The organization’s scope of operations in goods, services, and the market is identified from the mission statement. Strategic goals are the results or benchmarks associated with success factors (Ginter et al., 2018). Lastly, the organization’s core values are the fundamental guiding principles that shape its culture amongst its members and stakeholders. On the contrary, strategic alternatives are the intellectual curiosity of gathering, organizing, and analyzing information accompanied by the willingness to be and remain open to creative thoughts, ideas, and solutions that last in the long term.

Asian Health Services (AHS) has multiple directional strategies and strategic alternatives available for various organizational uses. According to the case, AHS’s mission is to advocate for the medically unserved and ensure equality in providing and access to adequate healthcare services to everyone in the Asian community, including refugees and immigrants regardless of their culture, language, insurance status, and income. It is driven by the inadequacy of healthcare services in the Asian community and other societies. For example, Obamacare, popularly known as the Affordable Care Act, requires all legal Americans to have healthcare coverage (Chung & Chin, 2015).

AHS’s vision is to improve healthcare quality and promote health equity in Asia. The organizational value is to remain a not-for-profit operation. The AHS’s strategic goal is to strive to successfully adjust to the changing demographics, the free market economy, and the consumers’ preferences. AHS’s primary strategies include acquiring new electronic healthcare records, establishing an AHS care model, initiating extensive clinical education campaigns, and strengthening stakeholder bonds.

Selected Strategies

First, the new healthcare records would be connected with Obama’s Affordable Care Act policies to ensure compliance. It would help mission pursuit by facilitating easy and equal treatment of patients regardless of the third nationality, culture, language, insurance status, and income (Kimberly et al., 2014). Secondly, the new AHS care model would involve recruiting nurses, physicians, case managers, health coaches, mental health specialists, and counselors. The team must have the stated core values and focus on improving the patient’s overall health to achieve AHS’s mission, vision, and goals.

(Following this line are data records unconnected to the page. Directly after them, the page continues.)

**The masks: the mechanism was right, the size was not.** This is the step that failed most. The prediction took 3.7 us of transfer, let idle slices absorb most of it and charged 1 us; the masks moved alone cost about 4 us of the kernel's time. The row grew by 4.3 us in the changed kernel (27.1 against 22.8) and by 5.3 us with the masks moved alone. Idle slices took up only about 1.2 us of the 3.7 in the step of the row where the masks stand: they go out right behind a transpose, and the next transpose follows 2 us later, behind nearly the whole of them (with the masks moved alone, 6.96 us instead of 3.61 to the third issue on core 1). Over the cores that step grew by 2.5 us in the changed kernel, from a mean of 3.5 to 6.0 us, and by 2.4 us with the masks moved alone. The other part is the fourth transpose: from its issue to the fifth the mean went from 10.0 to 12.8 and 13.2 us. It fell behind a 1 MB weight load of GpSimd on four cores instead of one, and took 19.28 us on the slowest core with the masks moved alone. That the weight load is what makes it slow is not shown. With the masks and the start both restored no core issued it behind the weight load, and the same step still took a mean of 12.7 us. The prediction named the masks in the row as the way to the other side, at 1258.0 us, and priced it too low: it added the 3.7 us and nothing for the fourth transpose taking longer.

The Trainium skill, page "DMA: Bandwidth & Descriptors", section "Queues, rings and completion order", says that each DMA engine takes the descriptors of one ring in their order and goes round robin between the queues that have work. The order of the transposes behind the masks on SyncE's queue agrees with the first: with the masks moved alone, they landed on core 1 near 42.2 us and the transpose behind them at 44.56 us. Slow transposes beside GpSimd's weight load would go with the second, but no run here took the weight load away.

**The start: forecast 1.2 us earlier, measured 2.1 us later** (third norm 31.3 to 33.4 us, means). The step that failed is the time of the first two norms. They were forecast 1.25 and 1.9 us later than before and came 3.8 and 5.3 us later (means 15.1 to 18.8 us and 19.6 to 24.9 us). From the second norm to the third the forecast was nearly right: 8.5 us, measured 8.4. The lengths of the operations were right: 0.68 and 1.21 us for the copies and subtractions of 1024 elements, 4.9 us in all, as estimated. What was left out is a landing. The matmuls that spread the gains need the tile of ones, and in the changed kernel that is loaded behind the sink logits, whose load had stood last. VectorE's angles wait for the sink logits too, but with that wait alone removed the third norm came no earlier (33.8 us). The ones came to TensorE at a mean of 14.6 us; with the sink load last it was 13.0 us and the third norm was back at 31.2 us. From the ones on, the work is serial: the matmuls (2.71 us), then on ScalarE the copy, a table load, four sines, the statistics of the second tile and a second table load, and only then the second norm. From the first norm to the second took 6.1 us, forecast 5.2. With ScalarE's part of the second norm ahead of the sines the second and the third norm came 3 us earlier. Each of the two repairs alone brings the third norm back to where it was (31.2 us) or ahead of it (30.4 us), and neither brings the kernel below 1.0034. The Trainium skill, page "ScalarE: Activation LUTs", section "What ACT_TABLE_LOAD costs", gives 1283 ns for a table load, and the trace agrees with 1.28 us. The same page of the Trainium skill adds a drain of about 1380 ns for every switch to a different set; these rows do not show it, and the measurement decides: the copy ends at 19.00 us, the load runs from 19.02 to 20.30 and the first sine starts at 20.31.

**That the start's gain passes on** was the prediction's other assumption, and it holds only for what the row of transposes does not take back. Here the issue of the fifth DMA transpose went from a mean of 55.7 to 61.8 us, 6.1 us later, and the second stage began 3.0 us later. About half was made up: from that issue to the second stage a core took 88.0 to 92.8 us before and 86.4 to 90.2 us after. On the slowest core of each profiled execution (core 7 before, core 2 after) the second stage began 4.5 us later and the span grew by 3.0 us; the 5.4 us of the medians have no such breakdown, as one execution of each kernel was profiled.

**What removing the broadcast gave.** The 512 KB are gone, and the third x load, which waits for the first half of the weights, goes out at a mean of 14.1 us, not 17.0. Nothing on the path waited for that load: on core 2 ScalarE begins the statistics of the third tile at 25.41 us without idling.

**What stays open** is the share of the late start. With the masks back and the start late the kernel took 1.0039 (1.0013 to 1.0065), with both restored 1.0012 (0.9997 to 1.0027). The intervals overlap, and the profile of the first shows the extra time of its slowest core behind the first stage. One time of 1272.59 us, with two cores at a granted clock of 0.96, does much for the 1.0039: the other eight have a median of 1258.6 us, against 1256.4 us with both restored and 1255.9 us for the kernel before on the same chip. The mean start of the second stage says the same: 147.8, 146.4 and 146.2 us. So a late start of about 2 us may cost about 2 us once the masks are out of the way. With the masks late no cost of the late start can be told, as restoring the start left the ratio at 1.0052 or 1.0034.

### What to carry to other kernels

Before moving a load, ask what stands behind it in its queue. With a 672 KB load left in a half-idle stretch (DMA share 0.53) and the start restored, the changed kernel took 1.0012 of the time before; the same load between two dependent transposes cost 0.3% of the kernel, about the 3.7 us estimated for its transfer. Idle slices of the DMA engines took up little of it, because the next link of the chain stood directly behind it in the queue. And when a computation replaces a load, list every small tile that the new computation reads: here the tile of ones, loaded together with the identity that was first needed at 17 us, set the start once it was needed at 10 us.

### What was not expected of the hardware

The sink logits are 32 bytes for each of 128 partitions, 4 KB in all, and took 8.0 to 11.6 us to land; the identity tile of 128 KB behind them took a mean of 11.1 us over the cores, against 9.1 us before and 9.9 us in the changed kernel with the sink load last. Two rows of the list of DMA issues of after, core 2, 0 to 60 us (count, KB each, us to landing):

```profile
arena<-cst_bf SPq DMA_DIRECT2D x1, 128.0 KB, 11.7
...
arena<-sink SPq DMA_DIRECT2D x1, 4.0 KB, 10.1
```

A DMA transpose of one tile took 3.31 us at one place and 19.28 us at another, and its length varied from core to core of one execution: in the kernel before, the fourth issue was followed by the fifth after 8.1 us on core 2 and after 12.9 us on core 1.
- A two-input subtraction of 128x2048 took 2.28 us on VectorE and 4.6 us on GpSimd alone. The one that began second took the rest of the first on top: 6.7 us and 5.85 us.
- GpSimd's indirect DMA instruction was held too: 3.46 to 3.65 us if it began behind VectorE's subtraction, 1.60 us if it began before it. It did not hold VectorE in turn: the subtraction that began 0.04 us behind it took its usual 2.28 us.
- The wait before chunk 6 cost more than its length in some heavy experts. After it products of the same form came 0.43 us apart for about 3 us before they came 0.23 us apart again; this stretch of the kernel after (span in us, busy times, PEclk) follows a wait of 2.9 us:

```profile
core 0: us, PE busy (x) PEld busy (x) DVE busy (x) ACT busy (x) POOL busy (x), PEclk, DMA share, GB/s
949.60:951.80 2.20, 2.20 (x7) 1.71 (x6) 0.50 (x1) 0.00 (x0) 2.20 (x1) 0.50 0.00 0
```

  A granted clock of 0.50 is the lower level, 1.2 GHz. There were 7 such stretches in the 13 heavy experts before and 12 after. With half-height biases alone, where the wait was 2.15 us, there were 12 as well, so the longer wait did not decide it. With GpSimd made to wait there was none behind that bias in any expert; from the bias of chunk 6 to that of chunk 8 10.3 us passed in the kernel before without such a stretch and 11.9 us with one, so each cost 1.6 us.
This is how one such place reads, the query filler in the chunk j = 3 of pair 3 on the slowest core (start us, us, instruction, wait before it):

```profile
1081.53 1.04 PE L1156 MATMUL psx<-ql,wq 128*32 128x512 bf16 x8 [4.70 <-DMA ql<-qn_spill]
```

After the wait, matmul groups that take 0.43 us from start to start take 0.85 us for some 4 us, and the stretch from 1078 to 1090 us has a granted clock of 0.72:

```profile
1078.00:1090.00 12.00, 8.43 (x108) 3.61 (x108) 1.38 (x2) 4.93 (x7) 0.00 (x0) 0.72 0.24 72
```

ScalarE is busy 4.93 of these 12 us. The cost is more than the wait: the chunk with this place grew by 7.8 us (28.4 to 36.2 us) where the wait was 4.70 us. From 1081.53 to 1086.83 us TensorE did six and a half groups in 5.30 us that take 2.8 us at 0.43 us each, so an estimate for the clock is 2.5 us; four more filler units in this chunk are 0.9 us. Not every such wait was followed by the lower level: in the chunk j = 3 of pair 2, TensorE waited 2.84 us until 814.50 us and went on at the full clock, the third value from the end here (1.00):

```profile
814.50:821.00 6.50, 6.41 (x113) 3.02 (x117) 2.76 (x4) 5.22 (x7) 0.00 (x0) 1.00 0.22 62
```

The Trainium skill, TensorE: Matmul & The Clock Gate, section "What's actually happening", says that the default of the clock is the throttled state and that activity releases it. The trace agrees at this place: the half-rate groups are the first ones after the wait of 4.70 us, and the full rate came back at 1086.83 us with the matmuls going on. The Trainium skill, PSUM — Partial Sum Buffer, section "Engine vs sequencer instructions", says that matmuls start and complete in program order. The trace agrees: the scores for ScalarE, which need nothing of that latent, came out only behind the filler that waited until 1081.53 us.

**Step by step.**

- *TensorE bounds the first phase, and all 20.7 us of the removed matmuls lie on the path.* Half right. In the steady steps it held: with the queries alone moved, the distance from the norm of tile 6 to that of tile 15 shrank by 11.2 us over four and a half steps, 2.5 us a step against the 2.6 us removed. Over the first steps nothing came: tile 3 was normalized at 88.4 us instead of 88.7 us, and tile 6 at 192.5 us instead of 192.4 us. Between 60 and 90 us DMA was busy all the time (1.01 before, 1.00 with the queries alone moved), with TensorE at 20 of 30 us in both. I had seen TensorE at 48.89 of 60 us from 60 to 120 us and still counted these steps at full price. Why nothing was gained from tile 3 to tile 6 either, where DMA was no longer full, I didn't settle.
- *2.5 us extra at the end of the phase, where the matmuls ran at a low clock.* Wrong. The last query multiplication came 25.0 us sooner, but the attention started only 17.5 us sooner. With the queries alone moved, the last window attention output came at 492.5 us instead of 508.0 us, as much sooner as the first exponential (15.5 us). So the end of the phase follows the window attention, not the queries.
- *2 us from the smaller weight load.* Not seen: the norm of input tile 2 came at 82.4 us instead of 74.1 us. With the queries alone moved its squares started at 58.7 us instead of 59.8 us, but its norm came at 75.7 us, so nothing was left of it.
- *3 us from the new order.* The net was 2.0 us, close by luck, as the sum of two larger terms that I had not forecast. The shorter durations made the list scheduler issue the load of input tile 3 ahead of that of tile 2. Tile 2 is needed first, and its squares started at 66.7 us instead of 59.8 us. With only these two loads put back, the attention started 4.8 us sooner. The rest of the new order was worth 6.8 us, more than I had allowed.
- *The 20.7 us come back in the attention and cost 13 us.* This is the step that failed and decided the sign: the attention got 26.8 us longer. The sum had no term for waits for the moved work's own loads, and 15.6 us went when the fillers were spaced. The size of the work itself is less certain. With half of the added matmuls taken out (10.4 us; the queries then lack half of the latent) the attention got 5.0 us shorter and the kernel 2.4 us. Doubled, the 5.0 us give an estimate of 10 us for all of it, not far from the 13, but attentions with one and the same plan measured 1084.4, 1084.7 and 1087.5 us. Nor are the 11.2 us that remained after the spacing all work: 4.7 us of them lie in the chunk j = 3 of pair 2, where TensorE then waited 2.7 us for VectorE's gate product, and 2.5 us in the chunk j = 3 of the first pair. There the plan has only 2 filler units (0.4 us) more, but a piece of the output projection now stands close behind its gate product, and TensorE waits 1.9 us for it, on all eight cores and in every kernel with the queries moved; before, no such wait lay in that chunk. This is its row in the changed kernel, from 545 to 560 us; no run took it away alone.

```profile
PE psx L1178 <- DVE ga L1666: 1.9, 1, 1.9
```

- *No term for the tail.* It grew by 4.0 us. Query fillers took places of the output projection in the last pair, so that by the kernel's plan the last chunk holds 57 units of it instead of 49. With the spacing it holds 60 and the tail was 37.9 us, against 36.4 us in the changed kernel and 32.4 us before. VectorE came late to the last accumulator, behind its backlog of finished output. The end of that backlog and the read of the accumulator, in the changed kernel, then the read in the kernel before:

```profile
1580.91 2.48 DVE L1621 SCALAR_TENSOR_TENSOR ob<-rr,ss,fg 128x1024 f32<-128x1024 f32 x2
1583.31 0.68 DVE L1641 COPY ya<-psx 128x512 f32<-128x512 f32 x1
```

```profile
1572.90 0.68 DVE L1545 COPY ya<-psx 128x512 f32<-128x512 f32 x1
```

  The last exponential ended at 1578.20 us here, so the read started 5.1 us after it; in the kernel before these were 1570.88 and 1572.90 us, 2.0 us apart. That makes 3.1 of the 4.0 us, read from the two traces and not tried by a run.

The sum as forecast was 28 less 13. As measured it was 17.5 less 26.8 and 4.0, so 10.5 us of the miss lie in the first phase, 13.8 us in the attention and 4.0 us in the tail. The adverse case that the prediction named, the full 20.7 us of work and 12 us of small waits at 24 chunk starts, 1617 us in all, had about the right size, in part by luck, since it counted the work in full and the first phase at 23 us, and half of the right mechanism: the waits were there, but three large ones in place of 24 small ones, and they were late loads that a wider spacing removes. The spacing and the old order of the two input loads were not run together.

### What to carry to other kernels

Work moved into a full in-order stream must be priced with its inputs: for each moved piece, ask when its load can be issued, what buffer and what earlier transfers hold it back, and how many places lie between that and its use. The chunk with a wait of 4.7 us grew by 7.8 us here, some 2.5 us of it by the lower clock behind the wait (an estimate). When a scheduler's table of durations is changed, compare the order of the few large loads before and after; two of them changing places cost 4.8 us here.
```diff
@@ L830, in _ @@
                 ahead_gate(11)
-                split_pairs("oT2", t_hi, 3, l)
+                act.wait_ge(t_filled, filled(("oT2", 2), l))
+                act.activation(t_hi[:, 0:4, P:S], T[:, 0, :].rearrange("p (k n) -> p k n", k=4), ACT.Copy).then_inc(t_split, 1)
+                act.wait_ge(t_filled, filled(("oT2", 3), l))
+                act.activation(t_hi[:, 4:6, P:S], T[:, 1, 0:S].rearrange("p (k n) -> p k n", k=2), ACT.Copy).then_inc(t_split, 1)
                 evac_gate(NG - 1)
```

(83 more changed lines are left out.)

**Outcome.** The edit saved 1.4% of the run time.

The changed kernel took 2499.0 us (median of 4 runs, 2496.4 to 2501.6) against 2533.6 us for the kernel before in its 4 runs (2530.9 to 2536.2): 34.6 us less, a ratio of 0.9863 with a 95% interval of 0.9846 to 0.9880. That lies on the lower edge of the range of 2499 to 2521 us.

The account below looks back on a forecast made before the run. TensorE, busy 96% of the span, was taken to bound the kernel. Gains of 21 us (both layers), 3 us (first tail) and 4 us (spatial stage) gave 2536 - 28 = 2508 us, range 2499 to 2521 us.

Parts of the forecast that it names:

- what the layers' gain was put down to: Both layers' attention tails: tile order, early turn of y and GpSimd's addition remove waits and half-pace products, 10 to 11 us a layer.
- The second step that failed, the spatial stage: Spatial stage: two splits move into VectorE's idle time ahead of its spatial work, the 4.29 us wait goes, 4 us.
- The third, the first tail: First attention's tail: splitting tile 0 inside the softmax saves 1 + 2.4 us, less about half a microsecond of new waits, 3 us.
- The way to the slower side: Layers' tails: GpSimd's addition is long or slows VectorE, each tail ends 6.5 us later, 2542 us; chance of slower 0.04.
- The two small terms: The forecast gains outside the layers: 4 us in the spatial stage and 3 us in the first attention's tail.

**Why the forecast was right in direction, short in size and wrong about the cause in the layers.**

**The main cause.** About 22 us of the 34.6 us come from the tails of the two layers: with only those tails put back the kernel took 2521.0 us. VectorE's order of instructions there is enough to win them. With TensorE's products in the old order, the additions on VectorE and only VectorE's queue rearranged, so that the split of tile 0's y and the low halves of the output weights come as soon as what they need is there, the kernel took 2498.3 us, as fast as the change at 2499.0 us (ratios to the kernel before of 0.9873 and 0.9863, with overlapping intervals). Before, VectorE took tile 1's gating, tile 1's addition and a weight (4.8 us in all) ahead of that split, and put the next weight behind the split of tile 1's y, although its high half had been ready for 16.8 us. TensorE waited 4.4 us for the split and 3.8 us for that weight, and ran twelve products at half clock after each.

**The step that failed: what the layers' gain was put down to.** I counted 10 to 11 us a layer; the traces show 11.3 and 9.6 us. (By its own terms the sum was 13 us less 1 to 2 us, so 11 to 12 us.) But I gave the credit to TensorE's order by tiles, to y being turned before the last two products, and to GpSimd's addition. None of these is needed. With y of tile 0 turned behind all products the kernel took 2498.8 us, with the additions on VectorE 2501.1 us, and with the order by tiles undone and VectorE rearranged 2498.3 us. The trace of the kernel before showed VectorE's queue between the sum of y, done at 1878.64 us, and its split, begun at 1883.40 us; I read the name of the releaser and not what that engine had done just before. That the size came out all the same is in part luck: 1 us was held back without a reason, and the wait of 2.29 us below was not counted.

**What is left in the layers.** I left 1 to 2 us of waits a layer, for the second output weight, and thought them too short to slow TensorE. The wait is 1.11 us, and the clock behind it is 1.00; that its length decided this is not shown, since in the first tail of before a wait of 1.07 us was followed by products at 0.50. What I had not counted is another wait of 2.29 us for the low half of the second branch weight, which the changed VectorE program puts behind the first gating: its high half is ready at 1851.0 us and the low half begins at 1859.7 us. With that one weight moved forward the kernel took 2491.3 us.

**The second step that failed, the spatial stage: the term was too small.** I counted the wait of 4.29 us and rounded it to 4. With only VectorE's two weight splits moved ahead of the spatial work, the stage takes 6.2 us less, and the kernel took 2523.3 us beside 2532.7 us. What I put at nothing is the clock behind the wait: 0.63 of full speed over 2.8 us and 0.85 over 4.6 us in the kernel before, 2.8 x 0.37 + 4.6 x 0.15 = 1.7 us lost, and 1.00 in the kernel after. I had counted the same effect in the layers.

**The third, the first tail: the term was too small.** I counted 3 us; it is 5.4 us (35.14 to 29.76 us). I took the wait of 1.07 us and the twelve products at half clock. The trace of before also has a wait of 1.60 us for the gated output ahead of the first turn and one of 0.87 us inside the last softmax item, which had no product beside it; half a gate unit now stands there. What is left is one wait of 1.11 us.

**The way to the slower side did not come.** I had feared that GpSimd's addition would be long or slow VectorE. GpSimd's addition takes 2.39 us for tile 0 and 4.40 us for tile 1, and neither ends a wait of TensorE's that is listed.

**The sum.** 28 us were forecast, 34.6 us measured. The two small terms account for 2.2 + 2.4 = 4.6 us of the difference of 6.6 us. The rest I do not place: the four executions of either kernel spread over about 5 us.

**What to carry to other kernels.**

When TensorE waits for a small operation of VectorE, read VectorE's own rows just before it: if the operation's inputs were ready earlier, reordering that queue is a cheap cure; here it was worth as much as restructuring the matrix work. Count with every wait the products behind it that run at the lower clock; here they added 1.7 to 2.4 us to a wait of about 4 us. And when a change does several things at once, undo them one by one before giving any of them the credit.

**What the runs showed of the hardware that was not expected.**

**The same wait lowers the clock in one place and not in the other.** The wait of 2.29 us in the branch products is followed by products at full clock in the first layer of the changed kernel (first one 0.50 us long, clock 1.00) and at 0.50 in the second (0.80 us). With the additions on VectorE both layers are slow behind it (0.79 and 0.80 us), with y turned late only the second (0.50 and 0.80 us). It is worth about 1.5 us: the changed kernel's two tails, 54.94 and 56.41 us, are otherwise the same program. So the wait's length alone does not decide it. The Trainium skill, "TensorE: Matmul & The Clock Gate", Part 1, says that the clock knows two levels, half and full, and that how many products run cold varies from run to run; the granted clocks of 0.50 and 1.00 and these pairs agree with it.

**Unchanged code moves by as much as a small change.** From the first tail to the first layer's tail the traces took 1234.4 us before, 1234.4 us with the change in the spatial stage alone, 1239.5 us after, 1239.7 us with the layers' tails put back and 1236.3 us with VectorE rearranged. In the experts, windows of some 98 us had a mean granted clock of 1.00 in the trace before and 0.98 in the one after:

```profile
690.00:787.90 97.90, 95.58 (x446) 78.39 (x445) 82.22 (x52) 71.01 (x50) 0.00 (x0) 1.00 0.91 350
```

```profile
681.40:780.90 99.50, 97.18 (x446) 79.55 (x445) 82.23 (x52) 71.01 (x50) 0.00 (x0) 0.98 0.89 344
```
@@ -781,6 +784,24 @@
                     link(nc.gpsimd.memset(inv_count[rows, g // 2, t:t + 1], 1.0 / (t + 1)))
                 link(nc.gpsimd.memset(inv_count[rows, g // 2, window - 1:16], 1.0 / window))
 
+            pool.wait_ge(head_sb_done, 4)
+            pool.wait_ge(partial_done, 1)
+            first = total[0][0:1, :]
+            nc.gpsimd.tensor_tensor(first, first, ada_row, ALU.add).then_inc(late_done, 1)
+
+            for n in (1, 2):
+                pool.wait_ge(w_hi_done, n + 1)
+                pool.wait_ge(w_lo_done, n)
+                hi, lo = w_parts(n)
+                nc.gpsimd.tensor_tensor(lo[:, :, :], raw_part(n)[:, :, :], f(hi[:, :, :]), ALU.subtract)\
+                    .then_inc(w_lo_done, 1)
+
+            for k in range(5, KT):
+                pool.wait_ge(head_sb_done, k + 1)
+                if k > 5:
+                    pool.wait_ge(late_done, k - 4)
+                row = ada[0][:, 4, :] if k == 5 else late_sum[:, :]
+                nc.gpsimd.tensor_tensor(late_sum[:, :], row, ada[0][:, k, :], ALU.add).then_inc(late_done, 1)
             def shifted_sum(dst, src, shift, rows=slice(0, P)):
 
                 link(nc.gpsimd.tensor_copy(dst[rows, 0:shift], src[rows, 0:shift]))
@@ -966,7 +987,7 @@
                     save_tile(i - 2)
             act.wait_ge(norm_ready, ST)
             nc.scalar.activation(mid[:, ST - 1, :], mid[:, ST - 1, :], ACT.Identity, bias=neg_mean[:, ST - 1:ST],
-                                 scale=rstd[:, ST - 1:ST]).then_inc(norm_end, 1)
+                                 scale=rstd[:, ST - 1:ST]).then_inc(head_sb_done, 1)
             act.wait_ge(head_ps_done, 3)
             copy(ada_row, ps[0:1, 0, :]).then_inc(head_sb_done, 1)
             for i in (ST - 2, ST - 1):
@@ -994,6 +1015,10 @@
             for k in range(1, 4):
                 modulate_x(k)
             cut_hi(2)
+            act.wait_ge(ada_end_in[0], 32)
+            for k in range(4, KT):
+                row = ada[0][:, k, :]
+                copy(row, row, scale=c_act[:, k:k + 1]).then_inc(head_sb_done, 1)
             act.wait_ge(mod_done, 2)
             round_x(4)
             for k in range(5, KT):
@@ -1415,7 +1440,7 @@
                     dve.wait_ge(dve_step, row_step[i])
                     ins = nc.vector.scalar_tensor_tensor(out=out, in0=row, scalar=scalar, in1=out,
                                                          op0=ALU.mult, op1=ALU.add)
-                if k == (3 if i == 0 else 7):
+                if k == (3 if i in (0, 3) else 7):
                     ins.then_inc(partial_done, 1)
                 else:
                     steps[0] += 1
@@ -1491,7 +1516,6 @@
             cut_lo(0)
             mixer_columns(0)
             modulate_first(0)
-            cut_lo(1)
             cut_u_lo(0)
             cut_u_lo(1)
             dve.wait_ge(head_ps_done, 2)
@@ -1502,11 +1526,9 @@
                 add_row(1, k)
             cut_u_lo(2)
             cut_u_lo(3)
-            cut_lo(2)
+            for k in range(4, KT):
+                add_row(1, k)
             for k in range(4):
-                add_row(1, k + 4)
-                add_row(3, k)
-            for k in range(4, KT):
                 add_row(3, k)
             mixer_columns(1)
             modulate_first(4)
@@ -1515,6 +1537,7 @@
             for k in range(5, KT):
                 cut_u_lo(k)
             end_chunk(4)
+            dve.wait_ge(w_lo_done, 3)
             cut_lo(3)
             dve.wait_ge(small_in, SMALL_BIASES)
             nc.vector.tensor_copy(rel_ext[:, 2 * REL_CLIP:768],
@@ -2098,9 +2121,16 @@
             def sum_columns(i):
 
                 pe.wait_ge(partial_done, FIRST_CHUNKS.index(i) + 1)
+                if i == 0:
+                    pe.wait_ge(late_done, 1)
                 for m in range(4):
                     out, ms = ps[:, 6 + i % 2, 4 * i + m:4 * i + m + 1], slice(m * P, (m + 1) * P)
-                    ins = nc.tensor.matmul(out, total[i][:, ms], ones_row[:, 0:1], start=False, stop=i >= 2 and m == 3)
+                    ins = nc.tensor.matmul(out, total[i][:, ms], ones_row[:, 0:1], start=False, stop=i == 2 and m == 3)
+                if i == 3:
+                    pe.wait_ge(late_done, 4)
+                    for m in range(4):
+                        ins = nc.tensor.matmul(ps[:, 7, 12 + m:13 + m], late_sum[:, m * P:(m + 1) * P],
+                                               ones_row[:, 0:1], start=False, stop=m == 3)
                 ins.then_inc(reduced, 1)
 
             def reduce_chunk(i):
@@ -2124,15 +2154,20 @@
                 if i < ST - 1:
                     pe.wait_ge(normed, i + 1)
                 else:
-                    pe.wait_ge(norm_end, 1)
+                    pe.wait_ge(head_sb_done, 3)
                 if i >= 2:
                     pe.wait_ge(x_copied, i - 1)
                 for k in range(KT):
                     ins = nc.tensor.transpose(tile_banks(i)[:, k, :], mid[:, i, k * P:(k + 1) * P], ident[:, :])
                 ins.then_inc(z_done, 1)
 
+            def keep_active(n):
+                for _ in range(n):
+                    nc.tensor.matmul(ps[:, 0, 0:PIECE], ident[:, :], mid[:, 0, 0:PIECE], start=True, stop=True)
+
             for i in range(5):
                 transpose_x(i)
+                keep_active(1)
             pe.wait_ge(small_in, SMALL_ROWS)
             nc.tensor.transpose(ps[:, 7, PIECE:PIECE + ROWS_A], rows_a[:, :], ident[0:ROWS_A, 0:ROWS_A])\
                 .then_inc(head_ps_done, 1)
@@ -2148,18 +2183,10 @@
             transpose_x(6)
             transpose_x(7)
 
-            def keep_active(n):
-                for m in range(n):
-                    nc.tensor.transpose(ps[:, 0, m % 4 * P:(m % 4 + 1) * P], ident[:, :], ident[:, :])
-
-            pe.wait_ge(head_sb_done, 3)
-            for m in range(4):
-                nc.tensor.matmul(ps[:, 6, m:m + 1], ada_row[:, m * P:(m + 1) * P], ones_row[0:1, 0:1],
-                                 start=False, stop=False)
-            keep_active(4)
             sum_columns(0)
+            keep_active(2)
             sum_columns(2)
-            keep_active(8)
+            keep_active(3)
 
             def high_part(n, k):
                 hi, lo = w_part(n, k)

Thirdly, AHS would initiate clinical education through healthcare and disease prevention experts. A good example is the plan to use the teamlet model to train medical assistants (Wilkinson et al., 2017). For the last strategy to strengthen shareholders, AHS would connect it to its goals, vision, and mission through active involvement of patients in the healthcare staff and the entire Asian community in the frontline in running and improving the healthcare systems. For example, AHS seeks to open up communication and call for employee unions to ally with the management.

Implementation

AHS implemented the selected Strategies and strategic plans through various means that were deemed worthy of the organizational investment. First, the organization began by introducing and treating uninsured patients, launching a primary healthcare revolution, inventing a new delivery system, pushing for accessible health services, primary prevention, comprehensive and patient-centered care. For example, in 2014, eight thousand uninsured patients were treated in the new healthcare model and Act (Le et al., 2017). Other implementation methods included education where the AHS organization used the Teamlet model alongside retraining nurses, hiring, recruiting, developing fresh graduates, and implementing a pilot site for state-level programs.

References

Chung, K., & Chin, W. N. (2015). Asian Health Services: Rediscovering a Blue Ocean. Web.

Ginter, P. M., Duncan, W. J., & Swayne, L. E. (2018). The strategic management of health care organizations. John Wiley & Sons.

Kimberly, S.G., Chang, J.J, Phyllis, P., and Kwee, S., (2014). “Opening access for Burmese and Karen immigrant and refugee populations in California: A blueprint for integrated health service expansion to emerging Asian communities.” AAPI Nexus, 12, no. 1 and 2.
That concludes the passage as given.